Exercise prompt — Within the data below, copy each line where the string "STACKED" is found.

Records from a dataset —
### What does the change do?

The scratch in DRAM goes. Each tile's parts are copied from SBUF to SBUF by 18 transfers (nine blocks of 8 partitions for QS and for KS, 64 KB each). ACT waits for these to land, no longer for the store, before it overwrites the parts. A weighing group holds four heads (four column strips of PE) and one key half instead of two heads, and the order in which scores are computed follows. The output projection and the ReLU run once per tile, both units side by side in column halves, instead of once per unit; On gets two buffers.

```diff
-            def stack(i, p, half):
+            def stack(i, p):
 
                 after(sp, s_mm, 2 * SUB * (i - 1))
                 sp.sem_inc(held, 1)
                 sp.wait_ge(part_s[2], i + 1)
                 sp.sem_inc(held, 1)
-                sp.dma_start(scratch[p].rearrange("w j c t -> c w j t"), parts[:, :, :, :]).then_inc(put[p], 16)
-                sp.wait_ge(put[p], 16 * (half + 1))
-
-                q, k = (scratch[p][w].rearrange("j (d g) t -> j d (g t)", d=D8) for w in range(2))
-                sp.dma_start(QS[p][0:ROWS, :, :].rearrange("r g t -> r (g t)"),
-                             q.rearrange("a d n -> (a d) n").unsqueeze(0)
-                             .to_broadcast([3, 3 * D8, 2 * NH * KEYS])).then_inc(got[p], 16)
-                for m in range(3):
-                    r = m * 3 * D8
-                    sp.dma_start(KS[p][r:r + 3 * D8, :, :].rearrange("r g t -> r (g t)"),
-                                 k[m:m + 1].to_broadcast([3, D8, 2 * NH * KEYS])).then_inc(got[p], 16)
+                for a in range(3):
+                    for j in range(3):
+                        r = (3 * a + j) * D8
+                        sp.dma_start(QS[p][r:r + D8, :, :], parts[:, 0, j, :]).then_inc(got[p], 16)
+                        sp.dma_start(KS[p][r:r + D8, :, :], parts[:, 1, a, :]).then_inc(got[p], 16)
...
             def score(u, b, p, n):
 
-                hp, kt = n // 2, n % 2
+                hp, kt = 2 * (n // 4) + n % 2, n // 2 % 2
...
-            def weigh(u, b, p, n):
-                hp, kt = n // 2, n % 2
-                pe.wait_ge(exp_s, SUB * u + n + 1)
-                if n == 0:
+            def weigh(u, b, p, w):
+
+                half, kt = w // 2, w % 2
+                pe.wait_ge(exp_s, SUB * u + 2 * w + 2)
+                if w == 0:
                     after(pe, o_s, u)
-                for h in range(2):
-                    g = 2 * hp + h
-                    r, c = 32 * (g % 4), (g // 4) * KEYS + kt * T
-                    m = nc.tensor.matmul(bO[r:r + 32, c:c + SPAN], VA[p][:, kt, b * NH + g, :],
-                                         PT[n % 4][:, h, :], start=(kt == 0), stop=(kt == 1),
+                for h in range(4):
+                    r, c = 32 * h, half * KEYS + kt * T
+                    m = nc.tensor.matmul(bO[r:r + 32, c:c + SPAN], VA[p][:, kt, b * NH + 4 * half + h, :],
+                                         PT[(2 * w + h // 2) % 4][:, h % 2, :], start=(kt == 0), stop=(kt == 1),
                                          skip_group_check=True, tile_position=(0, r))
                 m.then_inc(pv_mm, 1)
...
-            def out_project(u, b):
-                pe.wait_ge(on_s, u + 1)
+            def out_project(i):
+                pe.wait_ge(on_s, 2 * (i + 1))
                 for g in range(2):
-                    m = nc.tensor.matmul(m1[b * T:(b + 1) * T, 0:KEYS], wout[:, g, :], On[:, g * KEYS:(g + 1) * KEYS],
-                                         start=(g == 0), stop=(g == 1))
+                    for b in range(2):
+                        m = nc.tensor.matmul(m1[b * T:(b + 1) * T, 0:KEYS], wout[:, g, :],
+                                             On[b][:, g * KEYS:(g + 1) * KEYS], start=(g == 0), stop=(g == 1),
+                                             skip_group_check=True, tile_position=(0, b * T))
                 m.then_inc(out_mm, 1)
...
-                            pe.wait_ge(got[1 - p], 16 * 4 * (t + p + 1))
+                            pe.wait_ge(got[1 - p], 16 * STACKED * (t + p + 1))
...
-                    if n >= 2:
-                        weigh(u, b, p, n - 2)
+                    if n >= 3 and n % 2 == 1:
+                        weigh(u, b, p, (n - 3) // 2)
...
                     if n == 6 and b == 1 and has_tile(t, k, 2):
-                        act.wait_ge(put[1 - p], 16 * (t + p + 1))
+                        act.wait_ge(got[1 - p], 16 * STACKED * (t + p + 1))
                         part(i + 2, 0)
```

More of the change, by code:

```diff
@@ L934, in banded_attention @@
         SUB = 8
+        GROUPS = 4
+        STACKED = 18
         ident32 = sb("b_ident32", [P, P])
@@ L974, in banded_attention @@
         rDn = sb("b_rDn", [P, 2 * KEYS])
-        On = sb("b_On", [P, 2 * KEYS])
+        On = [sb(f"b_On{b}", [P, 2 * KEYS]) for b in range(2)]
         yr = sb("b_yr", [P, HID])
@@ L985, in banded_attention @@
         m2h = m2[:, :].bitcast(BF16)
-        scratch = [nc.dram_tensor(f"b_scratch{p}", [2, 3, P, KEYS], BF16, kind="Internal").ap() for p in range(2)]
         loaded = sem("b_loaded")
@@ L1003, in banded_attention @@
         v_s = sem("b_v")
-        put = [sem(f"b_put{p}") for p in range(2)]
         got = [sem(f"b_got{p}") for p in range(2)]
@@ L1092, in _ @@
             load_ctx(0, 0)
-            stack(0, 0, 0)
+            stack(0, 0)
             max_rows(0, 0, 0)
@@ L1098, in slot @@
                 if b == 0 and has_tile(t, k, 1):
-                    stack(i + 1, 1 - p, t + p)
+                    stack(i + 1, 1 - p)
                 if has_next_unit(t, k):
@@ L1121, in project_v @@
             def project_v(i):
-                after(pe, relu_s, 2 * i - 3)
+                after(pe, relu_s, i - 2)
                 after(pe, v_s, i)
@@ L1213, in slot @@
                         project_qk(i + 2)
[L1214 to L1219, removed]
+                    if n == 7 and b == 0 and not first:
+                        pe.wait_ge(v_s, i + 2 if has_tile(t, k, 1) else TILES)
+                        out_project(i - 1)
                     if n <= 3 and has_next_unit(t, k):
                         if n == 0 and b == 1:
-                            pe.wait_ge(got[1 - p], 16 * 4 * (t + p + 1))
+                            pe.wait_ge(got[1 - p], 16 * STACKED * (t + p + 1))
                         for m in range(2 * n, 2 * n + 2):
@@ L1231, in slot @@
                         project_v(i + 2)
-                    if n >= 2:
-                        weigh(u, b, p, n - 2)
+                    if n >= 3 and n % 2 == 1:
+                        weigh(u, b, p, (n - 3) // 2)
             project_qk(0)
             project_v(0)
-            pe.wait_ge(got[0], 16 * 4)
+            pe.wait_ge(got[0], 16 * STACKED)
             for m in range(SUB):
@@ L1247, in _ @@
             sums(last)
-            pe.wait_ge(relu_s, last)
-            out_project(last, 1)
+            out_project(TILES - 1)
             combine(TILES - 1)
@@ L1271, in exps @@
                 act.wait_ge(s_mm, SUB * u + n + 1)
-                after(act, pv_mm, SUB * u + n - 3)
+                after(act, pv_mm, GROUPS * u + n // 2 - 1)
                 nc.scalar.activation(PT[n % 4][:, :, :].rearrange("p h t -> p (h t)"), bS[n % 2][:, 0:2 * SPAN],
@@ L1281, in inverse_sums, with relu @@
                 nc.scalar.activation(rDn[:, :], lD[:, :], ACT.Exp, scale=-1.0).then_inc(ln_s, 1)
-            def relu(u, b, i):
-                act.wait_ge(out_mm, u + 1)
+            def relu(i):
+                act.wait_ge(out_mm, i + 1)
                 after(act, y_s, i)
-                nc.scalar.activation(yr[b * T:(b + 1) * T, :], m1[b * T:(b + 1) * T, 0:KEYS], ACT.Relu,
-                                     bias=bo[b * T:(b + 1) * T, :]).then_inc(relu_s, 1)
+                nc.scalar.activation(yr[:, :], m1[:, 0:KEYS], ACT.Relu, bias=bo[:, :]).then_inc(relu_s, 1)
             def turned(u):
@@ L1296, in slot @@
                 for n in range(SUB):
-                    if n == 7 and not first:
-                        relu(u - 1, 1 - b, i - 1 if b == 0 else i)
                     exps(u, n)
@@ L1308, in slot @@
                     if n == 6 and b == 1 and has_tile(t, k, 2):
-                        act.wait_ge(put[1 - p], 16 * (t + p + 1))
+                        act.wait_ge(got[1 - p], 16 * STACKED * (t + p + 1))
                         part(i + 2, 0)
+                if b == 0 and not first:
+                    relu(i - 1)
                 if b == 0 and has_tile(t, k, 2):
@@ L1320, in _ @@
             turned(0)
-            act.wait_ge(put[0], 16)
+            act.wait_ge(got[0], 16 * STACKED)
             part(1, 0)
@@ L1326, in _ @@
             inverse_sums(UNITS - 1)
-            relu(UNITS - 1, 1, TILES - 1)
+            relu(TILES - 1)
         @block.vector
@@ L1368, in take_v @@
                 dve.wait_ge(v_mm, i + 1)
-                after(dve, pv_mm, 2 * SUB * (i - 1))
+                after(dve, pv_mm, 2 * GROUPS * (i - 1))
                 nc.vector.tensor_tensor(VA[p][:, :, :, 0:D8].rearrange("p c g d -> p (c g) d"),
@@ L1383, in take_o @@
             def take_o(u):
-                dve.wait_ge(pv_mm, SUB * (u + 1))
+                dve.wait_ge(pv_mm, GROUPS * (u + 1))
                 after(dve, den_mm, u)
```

Expected answer —
+                            pe.wait_ge(got[1 - p], 16 * STACKED * (t + p + 1))
+                        act.wait_ge(got[1 - p], 16 * STACKED * (t + p + 1))
+        STACKED = 18
+                            pe.wait_ge(got[1 - p], 16 * STACKED * (t + p + 1))
+            pe.wait_ge(got[0], 16 * STACKED)
+                        act.wait_ge(got[1 - p], 16 * STACKED * (t + p + 1))
+            act.wait_ge(got[0], 16 * STACKED)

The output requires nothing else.